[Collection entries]
※
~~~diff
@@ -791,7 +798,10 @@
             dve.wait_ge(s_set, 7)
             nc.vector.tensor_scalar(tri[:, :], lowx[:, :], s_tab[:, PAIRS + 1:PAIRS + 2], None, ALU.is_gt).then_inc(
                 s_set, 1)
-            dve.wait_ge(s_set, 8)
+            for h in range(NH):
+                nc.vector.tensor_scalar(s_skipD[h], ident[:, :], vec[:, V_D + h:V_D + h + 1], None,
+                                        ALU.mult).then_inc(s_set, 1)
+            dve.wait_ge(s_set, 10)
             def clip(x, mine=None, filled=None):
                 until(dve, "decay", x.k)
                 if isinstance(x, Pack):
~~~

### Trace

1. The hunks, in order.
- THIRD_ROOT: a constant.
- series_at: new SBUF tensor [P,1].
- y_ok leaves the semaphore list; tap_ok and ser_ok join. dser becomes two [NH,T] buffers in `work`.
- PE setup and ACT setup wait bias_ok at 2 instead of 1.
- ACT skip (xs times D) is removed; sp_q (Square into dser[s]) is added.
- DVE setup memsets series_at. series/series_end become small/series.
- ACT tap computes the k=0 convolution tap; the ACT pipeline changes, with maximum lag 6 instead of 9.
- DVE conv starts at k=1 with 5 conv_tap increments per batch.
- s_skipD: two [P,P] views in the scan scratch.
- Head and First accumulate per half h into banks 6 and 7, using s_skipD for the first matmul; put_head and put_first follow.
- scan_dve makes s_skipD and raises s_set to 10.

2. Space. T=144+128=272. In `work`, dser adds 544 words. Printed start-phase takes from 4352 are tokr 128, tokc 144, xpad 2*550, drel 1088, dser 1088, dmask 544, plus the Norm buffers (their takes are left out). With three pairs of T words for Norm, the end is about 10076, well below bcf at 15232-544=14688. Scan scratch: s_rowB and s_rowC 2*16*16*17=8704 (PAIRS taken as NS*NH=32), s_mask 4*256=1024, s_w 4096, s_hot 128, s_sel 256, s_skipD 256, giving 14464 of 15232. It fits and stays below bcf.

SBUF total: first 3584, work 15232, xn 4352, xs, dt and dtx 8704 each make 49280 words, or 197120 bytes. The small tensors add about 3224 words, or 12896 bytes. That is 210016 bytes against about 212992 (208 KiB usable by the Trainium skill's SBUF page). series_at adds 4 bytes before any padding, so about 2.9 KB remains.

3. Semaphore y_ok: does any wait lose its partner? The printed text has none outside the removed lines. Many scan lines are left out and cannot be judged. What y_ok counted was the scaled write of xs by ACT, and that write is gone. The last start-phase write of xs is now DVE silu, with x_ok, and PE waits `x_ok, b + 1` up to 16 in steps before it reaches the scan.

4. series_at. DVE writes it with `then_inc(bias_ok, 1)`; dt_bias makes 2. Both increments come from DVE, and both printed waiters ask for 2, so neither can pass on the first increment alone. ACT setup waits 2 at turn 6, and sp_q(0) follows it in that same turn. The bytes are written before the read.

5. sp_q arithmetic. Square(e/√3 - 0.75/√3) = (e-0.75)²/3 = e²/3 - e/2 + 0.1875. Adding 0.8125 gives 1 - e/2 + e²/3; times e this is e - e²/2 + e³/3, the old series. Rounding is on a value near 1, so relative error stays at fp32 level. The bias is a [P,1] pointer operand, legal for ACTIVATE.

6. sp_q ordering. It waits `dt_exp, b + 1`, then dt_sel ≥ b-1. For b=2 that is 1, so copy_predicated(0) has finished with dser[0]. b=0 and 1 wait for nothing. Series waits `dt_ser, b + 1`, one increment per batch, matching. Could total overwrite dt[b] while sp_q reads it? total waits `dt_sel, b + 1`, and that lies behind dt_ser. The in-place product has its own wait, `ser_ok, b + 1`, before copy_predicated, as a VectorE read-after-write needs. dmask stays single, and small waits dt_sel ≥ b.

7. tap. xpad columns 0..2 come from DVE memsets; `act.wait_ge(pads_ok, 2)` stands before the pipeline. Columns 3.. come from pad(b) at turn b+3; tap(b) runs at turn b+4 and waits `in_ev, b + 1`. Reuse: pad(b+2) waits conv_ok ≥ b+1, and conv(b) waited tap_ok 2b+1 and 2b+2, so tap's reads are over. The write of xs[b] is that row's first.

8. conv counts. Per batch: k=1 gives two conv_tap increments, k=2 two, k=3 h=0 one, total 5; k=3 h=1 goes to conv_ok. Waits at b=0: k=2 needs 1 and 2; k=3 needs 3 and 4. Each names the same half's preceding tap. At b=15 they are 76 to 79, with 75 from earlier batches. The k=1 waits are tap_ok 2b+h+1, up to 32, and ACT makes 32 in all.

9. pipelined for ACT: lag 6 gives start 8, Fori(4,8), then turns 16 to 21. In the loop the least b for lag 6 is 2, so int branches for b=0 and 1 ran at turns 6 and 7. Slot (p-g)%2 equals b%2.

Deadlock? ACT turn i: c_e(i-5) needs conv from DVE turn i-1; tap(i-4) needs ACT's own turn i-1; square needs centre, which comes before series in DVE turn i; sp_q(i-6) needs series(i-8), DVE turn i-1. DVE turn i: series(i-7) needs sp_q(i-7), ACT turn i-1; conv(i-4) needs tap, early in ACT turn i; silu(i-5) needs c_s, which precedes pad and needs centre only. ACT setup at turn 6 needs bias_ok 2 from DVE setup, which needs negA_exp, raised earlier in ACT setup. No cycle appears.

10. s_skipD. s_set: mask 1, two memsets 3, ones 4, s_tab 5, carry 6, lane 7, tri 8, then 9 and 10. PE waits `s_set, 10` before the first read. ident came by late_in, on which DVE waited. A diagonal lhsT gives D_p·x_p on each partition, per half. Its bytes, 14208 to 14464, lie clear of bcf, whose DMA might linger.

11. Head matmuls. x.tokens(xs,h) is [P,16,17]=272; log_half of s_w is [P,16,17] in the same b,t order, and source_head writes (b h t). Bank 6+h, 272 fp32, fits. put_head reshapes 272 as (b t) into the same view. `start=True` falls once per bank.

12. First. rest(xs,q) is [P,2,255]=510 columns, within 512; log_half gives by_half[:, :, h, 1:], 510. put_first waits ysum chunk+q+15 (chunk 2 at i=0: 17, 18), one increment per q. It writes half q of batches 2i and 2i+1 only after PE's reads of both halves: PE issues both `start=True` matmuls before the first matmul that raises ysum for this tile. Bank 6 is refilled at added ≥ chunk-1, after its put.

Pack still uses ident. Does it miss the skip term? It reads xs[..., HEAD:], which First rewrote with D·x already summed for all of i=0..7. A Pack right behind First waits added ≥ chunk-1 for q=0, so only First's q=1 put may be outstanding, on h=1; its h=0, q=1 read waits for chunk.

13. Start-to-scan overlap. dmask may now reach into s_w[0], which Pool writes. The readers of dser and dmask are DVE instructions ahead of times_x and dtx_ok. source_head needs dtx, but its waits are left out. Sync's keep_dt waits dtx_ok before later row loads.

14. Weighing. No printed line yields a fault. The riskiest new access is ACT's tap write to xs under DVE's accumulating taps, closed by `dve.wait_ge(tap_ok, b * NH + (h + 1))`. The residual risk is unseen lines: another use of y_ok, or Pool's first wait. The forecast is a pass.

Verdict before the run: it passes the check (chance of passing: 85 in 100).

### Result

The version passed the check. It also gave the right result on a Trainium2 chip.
※
Aim of the task — Each line of the data is to be restated exactly.

Output of the exercise —
~~~diff
@@ -791,7 +798,10 @@
             dve.wait_ge(s_set, 7)
             nc.vector.tensor_scalar(tri[:, :], lowx[:, :], s_tab[:, PAIRS + 1:PAIRS + 2], None, ALU.is_gt).then_inc(
                 s_set, 1)
-            dve.wait_ge(s_set, 8)
+            for h in range(NH):
+                nc.vector.tensor_scalar(s_skipD[h], ident[:, :], vec[:, V_D + h:V_D + h + 1], None,
+                                        ALU.mult).then_inc(s_set, 1)
+            dve.wait_ge(s_set, 10)
             def clip(x, mine=None, filled=None):
                 until(dve, "decay", x.k)
                 if isinstance(x, Pack):
~~~

### Trace

1. The hunks, in order.
- THIRD_ROOT: a constant.
- series_at: new SBUF tensor [P,1].
- y_ok leaves the semaphore list; tap_ok and ser_ok join. dser becomes two [NH,T] buffers in `work`.
- PE setup and ACT setup wait bias_ok at 2 instead of 1.
- ACT skip (xs times D) is removed; sp_q (Square into dser[s]) is added.
- DVE setup memsets series_at. series/series_end become small/series.
- ACT tap computes the k=0 convolution tap; the ACT pipeline changes, with maximum lag 6 instead of 9.
- DVE conv starts at k=1 with 5 conv_tap increments per batch.
- s_skipD: two [P,P] views in the scan scratch.
- Head and First accumulate per half h into banks 6 and 7, using s_skipD for the first matmul; put_head and put_first follow.
- scan_dve makes s_skipD and raises s_set to 10.

2. Space. T=144+128=272. In `work`, dser adds 544 words. Printed start-phase takes from 4352 are tokr 128, tokc 144, xpad 2*550, drel 1088, dser 1088, dmask 544, plus the Norm buffers (their takes are left out). With three pairs of T words for Norm, the end is about 10076, well below bcf at 15232-544=14688. Scan scratch: s_rowB and s_rowC 2*16*16*17=8704 (PAIRS taken as NS*NH=32), s_mask 4*256=1024, s_w 4096, s_hot 128, s_sel 256, s_skipD 256, giving 14464 of 15232. It fits and stays below bcf.

SBUF total: first 3584, work 15232, xn 4352, xs, dt and dtx 8704 each make 49280 words, or 197120 bytes. The small tensors add about 3224 words, or 12896 bytes. That is 210016 bytes against about 212992 (208 KiB usable by the Trainium skill's SBUF page). series_at adds 4 bytes before any padding, so about 2.9 KB remains.

3. Semaphore y_ok: does any wait lose its partner? The printed text has none outside the removed lines. Many scan lines are left out and cannot be judged. What y_ok counted was the scaled write of xs by ACT, and that write is gone. The last start-phase write of xs is now DVE silu, with x_ok, and PE waits `x_ok, b + 1` up to 16 in steps before it reaches the scan.

4. series_at. DVE writes it with `then_inc(bias_ok, 1)`; dt_bias makes 2. Both increments come from DVE, and both printed waiters ask for 2, so neither can pass on the first increment alone. ACT setup waits 2 at turn 6, and sp_q(0) follows it in that same turn. The bytes are written before the read.

5. sp_q arithmetic. Square(e/√3 - 0.75/√3) = (e-0.75)²/3 = e²/3 - e/2 + 0.1875. Adding 0.8125 gives 1 - e/2 + e²/3; times e this is e - e²/2 + e³/3, the old series. Rounding is on a value near 1, so relative error stays at fp32 level. The bias is a [P,1] pointer operand, legal for ACTIVATE.

6. sp_q ordering. It waits `dt_exp, b + 1`, then dt_sel ≥ b-1. For b=2 that is 1, so copy_predicated(0) has finished with dser[0]. b=0 and 1 wait for nothing. Series waits `dt_ser, b + 1`, one increment per batch, matching. Could total overwrite dt[b] while sp_q reads it? total waits `dt_sel, b + 1`, and that lies behind dt_ser. The in-place product has its own wait, `ser_ok, b + 1`, before copy_predicated, as a VectorE read-after-write needs. dmask stays single, and small waits dt_sel ≥ b.

7. tap. xpad columns 0..2 come from DVE memsets; `act.wait_ge(pads_ok, 2)` stands before the pipeline. Columns 3.. come from pad(b) at turn b+3; tap(b) runs at turn b+4 and waits `in_ev, b + 1`. Reuse: pad(b+2) waits conv_ok ≥ b+1, and conv(b) waited tap_ok 2b+1 and 2b+2, so tap's reads are over. The write of xs[b] is that row's first.

8. conv counts. Per batch: k=1 gives two conv_tap increments, k=2 two, k=3 h=0 one, total 5; k=3 h=1 goes to conv_ok. Waits at b=0: k=2 needs 1 and 2; k=3 needs 3 and 4. Each names the same half's preceding tap. At b=15 they are 76 to 79, with 75 from earlier batches. The k=1 waits are tap_ok 2b+h+1, up to 32, and ACT makes 32 in all.

9. pipelined for ACT: lag 6 gives start 8, Fori(4,8), then turns 16 to 21. In the loop the least b for lag 6 is 2, so int branches for b=0 and 1 ran at turns 6 and 7. Slot (p-g)%2 equals b%2.

Deadlock? ACT turn i: c_e(i-5) needs conv from DVE turn i-1; tap(i-4) needs ACT's own turn i-1; square needs centre, which comes before series in DVE turn i; sp_q(i-6) needs series(i-8), DVE turn i-1. DVE turn i: series(i-7) needs sp_q(i-7), ACT turn i-1; conv(i-4) needs tap, early in ACT turn i; silu(i-5) needs c_s, which precedes pad and needs centre only. ACT setup at turn 6 needs bias_ok 2 from DVE setup, which needs negA_exp, raised earlier in ACT setup. No cycle appears.

10. s_skipD. s_set: mask 1, two memsets 3, ones 4, s_tab 5, carry 6, lane 7, tri 8, then 9 and 10. PE waits `s_set, 10` before the first read. ident came by late_in, on which DVE waited. A diagonal lhsT gives D_p·x_p on each partition, per half. Its bytes, 14208 to 14464, lie clear of bcf, whose DMA might linger.

11. Head matmuls. x.tokens(xs,h) is [P,16,17]=272; log_half of s_w is [P,16,17] in the same b,t order, and source_head writes (b h t). Bank 6+h, 272 fp32, fits. put_head reshapes 272 as (b t) into the same view. `start=True` falls once per bank.

12. First. rest(xs,q) is [P,2,255]=510 columns, within 512; log_half gives by_half[:, :, h, 1:], 510. put_first waits ysum chunk+q+15 (chunk 2 at i=0: 17, 18), one increment per q. It writes half q of batches 2i and 2i+1 only after PE's reads of both halves: PE issues both `start=True` matmuls before the first matmul that raises ysum for this tile. Bank 6 is refilled at added ≥ chunk-1, after its put.

Pack still uses ident. Does it miss the skip term? It reads xs[..., HEAD:], which First rewrote with D·x already summed for all of i=0..7. A Pack right behind First waits added ≥ chunk-1 for q=0, so only First's q=1 put may be outstanding, on h=1; its h=0, q=1 read waits for chunk.

13. Start-to-scan overlap. dmask may now reach into s_w[0], which Pool writes. The readers of dser and dmask are DVE instructions ahead of times_x and dtx_ok. source_head needs dtx, but its waits are left out. Sync's keep_dt waits dtx_ok before later row loads.

14. Weighing. No printed line yields a fault. The riskiest new access is ACT's tap write to xs under DVE's accumulating taps, closed by `dve.wait_ge(tap_ok, b * NH + (h + 1))`. The residual risk is unseen lines: another use of y_ok, or Pool's first wait. The forecast is a pass.

Verdict before the run: it passes the check (chance of passing: 85 in 100).

### Result

The version passed the check. It also gave the right result on a Trainium2 chip.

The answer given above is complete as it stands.